It’s easy to just move on after merely getting something to work when you’re using an incredibly fast and robust robot. The robot moves the heavy thing from point A to point B and you even have a little cycle time to spare. The customer’s happy; you’re happy; time to celebrate, right?
But what about the robot? Is the robot happy too? Would you be happy performing that task all day? Certainly not, but if you had to do it for a little while, would you do it like you just taught the robot, or would you tweak a couple of things to make it a little easier?
I try to keep the robot’s happiness in mind throughout the entire project. During the initial engineering meetings I ask, “can we move that fixture a little closer so the robot doesn’t have to stretch out so far?” While I’m programming I think to myself, “is this the best wrist orientation I can use for this position? Can I smooth out this path?” Once everything is working I wonder if we can slow the robot down and still make rate.

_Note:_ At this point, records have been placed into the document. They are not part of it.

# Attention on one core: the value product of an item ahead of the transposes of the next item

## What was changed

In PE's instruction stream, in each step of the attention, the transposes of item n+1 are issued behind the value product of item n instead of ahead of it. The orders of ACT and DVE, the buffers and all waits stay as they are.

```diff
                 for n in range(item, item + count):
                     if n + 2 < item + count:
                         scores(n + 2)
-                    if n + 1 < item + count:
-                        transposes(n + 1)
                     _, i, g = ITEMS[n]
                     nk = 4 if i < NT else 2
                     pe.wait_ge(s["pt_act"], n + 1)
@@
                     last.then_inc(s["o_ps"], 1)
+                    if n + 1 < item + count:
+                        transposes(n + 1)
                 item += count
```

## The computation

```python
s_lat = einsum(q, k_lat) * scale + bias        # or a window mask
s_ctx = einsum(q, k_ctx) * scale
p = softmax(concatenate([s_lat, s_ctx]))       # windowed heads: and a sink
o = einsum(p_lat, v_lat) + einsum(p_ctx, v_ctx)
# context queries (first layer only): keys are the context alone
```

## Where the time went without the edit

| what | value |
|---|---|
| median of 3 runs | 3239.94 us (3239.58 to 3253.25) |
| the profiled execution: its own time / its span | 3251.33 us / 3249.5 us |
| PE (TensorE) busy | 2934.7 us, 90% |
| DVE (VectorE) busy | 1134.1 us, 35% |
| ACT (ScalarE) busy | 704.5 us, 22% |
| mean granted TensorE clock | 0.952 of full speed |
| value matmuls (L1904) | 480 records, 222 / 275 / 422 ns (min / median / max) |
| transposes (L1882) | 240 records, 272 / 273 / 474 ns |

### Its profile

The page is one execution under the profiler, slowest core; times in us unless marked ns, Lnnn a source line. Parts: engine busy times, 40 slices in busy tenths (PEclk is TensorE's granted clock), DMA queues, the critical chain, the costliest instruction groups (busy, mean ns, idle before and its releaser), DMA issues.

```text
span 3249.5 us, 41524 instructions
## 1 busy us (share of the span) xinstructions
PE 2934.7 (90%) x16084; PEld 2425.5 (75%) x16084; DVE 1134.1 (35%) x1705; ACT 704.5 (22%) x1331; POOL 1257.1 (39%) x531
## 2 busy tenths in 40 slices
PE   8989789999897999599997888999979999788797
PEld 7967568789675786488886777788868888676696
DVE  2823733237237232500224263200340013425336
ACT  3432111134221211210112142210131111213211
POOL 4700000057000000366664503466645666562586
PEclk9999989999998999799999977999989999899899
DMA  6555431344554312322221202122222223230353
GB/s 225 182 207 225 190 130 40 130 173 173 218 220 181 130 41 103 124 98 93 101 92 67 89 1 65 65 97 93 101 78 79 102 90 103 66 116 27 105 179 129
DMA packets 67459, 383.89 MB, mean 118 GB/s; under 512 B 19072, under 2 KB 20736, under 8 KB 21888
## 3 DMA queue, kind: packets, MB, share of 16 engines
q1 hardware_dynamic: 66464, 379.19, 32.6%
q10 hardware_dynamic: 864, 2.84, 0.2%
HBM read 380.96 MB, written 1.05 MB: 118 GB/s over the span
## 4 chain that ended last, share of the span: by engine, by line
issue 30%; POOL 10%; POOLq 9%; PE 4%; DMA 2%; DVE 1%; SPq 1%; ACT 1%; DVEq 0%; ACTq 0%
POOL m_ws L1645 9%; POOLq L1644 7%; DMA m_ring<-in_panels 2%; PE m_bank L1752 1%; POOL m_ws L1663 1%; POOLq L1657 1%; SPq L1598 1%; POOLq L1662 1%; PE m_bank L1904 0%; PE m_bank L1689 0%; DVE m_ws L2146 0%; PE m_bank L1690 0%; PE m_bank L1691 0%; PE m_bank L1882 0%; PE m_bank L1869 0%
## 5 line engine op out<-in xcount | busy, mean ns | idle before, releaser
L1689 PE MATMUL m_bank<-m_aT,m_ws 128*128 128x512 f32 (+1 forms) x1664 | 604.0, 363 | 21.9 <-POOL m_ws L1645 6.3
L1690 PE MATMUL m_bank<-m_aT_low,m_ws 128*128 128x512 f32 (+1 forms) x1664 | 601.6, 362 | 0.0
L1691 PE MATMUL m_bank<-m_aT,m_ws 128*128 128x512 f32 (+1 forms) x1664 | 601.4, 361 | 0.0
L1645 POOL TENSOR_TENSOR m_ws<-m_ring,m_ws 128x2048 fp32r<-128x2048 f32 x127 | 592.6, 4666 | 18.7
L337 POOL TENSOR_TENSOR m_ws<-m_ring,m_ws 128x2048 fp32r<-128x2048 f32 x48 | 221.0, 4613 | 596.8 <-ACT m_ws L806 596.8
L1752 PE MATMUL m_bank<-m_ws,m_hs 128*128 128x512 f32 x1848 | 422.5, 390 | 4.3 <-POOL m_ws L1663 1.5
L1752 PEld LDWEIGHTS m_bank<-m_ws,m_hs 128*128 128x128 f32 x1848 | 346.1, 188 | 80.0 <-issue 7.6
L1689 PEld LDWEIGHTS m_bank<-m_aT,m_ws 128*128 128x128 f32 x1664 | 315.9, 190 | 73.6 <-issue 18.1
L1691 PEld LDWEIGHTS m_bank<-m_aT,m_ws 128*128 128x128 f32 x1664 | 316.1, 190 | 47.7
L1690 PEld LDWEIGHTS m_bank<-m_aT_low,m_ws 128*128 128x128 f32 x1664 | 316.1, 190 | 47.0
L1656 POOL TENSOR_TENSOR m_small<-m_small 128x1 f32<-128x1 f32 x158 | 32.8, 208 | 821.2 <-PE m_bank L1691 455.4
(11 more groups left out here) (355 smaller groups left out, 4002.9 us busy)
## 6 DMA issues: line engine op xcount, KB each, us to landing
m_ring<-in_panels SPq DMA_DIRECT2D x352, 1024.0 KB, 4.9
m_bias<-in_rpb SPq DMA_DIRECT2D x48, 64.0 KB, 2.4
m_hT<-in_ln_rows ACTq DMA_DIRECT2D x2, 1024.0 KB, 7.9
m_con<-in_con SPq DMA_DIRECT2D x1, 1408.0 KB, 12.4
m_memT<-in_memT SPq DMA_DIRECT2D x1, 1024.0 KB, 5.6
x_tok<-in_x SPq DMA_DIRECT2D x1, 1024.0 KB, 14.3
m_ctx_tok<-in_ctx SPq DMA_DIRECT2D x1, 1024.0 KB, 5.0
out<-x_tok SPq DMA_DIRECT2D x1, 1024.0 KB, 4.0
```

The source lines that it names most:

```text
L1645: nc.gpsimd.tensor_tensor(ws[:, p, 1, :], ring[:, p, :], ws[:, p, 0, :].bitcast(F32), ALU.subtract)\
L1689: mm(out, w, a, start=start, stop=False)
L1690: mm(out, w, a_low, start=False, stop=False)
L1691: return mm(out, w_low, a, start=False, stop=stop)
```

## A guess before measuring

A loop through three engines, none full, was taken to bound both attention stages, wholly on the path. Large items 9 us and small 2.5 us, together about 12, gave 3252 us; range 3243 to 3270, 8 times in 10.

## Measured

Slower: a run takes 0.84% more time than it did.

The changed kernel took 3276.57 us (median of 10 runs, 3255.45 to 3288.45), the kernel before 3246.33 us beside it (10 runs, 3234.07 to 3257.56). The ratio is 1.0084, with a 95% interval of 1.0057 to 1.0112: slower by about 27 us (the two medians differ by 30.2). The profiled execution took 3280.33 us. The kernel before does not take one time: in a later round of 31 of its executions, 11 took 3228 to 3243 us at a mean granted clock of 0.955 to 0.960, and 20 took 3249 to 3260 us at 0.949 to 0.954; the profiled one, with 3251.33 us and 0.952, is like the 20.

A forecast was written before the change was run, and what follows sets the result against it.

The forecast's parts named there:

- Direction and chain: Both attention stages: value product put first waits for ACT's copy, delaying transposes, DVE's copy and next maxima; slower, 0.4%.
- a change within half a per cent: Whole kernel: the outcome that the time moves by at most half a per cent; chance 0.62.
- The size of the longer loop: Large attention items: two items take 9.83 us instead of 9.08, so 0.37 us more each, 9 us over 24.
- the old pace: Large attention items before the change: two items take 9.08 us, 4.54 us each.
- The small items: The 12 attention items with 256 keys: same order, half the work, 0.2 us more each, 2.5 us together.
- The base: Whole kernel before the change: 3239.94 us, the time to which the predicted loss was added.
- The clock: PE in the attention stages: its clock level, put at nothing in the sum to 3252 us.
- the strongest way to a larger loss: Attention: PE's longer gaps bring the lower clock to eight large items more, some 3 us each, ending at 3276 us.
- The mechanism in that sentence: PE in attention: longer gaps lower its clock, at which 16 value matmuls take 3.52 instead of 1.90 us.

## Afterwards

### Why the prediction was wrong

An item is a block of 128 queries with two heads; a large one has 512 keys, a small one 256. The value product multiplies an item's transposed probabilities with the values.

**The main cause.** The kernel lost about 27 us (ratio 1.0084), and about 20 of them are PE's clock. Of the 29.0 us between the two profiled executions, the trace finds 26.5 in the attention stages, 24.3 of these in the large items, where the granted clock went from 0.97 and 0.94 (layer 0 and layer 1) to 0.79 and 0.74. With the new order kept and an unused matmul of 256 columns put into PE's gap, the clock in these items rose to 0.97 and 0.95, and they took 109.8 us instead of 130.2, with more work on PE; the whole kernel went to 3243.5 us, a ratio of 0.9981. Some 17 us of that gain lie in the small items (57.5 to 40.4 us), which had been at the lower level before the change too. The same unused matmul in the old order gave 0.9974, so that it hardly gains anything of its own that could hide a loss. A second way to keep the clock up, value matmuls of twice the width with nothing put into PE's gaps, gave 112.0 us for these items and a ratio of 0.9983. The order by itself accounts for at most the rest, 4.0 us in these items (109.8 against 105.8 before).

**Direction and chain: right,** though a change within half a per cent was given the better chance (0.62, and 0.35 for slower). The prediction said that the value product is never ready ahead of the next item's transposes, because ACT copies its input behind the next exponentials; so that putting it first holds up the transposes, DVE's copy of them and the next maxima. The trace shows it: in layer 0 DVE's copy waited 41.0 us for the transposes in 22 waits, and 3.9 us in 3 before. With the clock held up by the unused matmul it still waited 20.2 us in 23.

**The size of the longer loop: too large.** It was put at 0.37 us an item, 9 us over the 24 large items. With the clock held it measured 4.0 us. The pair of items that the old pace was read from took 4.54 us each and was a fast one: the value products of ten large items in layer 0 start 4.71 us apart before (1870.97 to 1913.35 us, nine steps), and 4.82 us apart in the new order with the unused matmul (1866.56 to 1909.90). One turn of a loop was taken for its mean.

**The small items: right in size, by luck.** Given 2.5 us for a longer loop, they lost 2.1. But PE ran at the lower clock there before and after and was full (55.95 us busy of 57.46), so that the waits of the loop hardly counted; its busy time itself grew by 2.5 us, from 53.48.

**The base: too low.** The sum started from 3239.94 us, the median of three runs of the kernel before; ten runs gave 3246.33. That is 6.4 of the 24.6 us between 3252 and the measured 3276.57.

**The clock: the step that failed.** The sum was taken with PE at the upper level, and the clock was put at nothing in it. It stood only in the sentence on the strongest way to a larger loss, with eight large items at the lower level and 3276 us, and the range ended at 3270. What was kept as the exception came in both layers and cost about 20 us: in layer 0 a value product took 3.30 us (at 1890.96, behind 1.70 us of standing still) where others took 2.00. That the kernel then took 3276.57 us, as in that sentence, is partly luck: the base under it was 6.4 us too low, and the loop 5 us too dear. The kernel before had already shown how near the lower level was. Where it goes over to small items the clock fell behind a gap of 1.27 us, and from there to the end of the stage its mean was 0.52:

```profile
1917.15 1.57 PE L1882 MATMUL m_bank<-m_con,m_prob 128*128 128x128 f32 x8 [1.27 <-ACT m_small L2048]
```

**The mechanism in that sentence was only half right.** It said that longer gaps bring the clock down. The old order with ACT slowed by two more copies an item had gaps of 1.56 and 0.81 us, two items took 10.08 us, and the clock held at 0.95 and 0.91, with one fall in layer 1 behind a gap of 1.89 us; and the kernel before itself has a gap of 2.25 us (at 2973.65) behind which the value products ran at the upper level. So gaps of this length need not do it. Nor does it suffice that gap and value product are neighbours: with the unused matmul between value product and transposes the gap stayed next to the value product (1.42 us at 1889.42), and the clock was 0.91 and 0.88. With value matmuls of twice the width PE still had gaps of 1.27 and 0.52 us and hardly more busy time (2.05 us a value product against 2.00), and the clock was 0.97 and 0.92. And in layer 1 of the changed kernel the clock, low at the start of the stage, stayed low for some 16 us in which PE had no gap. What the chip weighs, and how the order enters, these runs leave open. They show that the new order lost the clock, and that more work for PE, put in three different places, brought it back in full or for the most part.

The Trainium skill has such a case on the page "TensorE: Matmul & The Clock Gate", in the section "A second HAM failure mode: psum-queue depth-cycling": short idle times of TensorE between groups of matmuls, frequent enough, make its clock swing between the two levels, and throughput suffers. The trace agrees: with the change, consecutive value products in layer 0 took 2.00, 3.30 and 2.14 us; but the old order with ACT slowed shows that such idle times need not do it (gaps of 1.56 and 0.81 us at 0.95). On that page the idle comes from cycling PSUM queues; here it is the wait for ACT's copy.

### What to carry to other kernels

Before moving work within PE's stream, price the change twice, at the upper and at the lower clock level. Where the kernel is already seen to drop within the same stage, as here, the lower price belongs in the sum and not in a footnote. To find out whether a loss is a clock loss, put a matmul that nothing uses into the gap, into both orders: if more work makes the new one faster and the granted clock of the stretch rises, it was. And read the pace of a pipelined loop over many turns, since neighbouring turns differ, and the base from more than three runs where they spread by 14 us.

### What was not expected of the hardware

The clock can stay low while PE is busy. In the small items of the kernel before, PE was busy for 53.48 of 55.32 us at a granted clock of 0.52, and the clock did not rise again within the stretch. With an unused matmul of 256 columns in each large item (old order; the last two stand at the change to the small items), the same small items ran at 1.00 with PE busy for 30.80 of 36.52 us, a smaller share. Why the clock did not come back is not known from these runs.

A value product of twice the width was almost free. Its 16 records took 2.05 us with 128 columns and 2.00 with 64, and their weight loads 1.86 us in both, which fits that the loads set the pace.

One of the really cool things about automation and programming in general is the ability to accomplish the same task 1000 different ways. This freedom allows us number-loving engineers to exercise some creativity and come up with truly optimal solutions for our engineering problems.
As robots get faster, stronger and easier to program, your solutions may not have to be elegant. These incredible machines can probably make up for any shortcomings in your implementation. However, when Judgement Day comes and the robots become self-aware, I like to think that they’ll think twice before exterminating me, considering my painstaking efforts to make their former lives easier.